[Records from a collection]
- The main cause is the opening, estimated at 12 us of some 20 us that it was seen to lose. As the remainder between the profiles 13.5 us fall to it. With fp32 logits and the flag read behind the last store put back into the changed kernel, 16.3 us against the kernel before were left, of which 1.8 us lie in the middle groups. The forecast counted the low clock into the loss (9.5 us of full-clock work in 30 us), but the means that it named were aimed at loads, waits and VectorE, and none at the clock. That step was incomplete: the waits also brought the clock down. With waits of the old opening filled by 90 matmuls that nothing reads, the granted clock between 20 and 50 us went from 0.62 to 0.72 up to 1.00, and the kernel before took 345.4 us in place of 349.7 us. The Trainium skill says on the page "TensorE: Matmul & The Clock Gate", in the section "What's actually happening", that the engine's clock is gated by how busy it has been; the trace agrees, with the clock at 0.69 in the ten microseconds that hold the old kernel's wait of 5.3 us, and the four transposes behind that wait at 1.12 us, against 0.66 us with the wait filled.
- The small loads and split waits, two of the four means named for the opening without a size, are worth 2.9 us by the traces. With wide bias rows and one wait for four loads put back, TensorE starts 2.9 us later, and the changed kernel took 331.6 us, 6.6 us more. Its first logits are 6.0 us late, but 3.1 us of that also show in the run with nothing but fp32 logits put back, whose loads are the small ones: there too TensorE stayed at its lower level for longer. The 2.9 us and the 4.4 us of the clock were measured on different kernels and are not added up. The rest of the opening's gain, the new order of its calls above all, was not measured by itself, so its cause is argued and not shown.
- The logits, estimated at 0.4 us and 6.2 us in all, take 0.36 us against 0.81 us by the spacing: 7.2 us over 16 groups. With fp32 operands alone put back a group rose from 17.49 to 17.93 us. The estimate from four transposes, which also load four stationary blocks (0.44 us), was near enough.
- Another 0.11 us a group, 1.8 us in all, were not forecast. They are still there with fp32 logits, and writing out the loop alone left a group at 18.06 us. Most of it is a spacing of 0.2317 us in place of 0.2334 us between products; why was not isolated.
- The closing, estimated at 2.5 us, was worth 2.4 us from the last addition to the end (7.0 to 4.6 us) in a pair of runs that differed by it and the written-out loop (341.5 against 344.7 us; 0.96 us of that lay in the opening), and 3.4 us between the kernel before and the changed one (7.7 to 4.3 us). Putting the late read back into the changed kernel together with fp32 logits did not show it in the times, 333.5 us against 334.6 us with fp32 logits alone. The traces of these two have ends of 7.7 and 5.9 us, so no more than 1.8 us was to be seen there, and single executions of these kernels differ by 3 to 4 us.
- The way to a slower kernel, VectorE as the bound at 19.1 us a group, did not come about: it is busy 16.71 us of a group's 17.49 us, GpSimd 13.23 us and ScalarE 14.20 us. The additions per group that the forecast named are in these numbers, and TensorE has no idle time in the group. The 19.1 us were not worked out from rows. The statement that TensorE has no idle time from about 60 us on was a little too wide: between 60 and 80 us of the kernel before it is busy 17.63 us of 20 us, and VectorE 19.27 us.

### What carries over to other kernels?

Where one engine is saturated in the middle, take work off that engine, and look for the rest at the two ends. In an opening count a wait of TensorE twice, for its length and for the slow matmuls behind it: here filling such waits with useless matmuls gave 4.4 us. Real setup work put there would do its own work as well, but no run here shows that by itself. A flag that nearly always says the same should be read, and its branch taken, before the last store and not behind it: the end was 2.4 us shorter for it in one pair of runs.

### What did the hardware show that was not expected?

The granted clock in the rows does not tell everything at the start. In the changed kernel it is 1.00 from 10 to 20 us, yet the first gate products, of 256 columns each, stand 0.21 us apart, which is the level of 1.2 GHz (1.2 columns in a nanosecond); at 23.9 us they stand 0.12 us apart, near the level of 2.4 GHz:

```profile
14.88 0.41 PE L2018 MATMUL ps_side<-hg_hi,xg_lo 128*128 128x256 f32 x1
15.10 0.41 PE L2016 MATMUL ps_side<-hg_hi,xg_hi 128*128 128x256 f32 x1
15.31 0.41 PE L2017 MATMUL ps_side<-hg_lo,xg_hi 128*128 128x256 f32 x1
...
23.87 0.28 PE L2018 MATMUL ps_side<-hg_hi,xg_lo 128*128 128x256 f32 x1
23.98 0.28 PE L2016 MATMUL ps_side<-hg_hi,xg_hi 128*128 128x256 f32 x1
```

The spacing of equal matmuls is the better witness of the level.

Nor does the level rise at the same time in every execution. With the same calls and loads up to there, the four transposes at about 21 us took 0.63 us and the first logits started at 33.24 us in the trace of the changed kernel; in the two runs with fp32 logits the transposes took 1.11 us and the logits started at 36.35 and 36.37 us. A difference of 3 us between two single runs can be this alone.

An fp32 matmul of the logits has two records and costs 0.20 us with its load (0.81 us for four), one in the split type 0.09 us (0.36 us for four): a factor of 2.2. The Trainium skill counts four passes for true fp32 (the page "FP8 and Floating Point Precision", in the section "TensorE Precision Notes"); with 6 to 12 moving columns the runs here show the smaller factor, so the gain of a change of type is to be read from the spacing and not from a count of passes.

Work to be completed: The full set of records above must be reproduced exactly in the reply.

Output:
- The main cause is the opening, estimated at 12 us of some 20 us that it was seen to lose. As the remainder between the profiles 13.5 us fall to it. With fp32 logits and the flag read behind the last store put back into the changed kernel, 16.3 us against the kernel before were left, of which 1.8 us lie in the middle groups. The forecast counted the low clock into the loss (9.5 us of full-clock work in 30 us), but the means that it named were aimed at loads, waits and VectorE, and none at the clock. That step was incomplete: the waits also brought the clock down. With waits of the old opening filled by 90 matmuls that nothing reads, the granted clock between 20 and 50 us went from 0.62 to 0.72 up to 1.00, and the kernel before took 345.4 us in place of 349.7 us. The Trainium skill says on the page "TensorE: Matmul & The Clock Gate", in the section "What's actually happening", that the engine's clock is gated by how busy it has been; the trace agrees, with the clock at 0.69 in the ten microseconds that hold the old kernel's wait of 5.3 us, and the four transposes behind that wait at 1.12 us, against 0.66 us with the wait filled.
- The small loads and split waits, two of the four means named for the opening without a size, are worth 2.9 us by the traces. With wide bias rows and one wait for four loads put back, TensorE starts 2.9 us later, and the changed kernel took 331.6 us, 6.6 us more. Its first logits are 6.0 us late, but 3.1 us of that also show in the run with nothing but fp32 logits put back, whose loads are the small ones: there too TensorE stayed at its lower level for longer. The 2.9 us and the 4.4 us of the clock were measured on different kernels and are not added up. The rest of the opening's gain, the new order of its calls above all, was not measured by itself, so its cause is argued and not shown.
- The logits, estimated at 0.4 us and 6.2 us in all, take 0.36 us against 0.81 us by the spacing: 7.2 us over 16 groups. With fp32 operands alone put back a group rose from 17.49 to 17.93 us. The estimate from four transposes, which also load four stationary blocks (0.44 us), was near enough.
- Another 0.11 us a group, 1.8 us in all, were not forecast. They are still there with fp32 logits, and writing out the loop alone left a group at 18.06 us. Most of it is a spacing of 0.2317 us in place of 0.2334 us between products; why was not isolated.
- The closing, estimated at 2.5 us, was worth 2.4 us from the last addition to the end (7.0 to 4.6 us) in a pair of runs that differed by it and the written-out loop (341.5 against 344.7 us; 0.96 us of that lay in the opening), and 3.4 us between the kernel before and the changed one (7.7 to 4.3 us). Putting the late read back into the changed kernel together with fp32 logits did not show it in the times, 333.5 us against 334.6 us with fp32 logits alone. The traces of these two have ends of 7.7 and 5.9 us, so no more than 1.8 us was to be seen there, and single executions of these kernels differ by 3 to 4 us.
- The way to a slower kernel, VectorE as the bound at 19.1 us a group, did not come about: it is busy 16.71 us of a group's 17.49 us, GpSimd 13.23 us and ScalarE 14.20 us. The additions per group that the forecast named are in these numbers, and TensorE has no idle time in the group. The 19.1 us were not worked out from rows. The statement that TensorE has no idle time from about 60 us on was a little too wide: between 60 and 80 us of the kernel before it is busy 17.63 us of 20 us, and VectorE 19.27 us.

### What carries over to other kernels?

Where one engine is saturated in the middle, take work off that engine, and look for the rest at the two ends. In an opening count a wait of TensorE twice, for its length and for the slow matmuls behind it: here filling such waits with useless matmuls gave 4.4 us. Real setup work put there would do its own work as well, but no run here shows that by itself. A flag that nearly always says the same should be read, and its branch taken, before the last store and not behind it: the end was 2.4 us shorter for it in one pair of runs.

### What did the hardware show that was not expected?

The granted clock in the rows does not tell everything at the start. In the changed kernel it is 1.00 from 10 to 20 us, yet the first gate products, of 256 columns each, stand 0.21 us apart, which is the level of 1.2 GHz (1.2 columns in a nanosecond); at 23.9 us they stand 0.12 us apart, near the level of 2.4 GHz:

```profile
14.88 0.41 PE L2018 MATMUL ps_side<-hg_hi,xg_lo 128*128 128x256 f32 x1
15.10 0.41 PE L2016 MATMUL ps_side<-hg_hi,xg_hi 128*128 128x256 f32 x1
15.31 0.41 PE L2017 MATMUL ps_side<-hg_lo,xg_hi 128*128 128x256 f32 x1
...
23.87 0.28 PE L2018 MATMUL ps_side<-hg_hi,xg_lo 128*128 128x256 f32 x1
23.98 0.28 PE L2016 MATMUL ps_side<-hg_hi,xg_hi 128*128 128x256 f32 x1
```

The spacing of equal matmuls is the better witness of the level.

Nor does the level rise at the same time in every execution. With the same calls and loads up to there, the four transposes at about 21 us took 0.63 us and the first logits started at 33.24 us in the trace of the changed kernel; in the two runs with fp32 logits the transposes took 1.11 us and the logits started at 36.35 and 36.37 us. A difference of 3 us between two single runs can be this alone.

An fp32 matmul of the logits has two records and costs 0.20 us with its load (0.81 us for four), one in the split type 0.09 us (0.36 us for four): a factor of 2.2. The Trainium skill counts four passes for true fp32 (the page "FP8 and Floating Point Precision", in the section "TensorE Precision Notes"); with 6 to 12 moving columns the runs here show the smaller factor, so the gain of a change of type is to be read from the spacing and not from a count of passes.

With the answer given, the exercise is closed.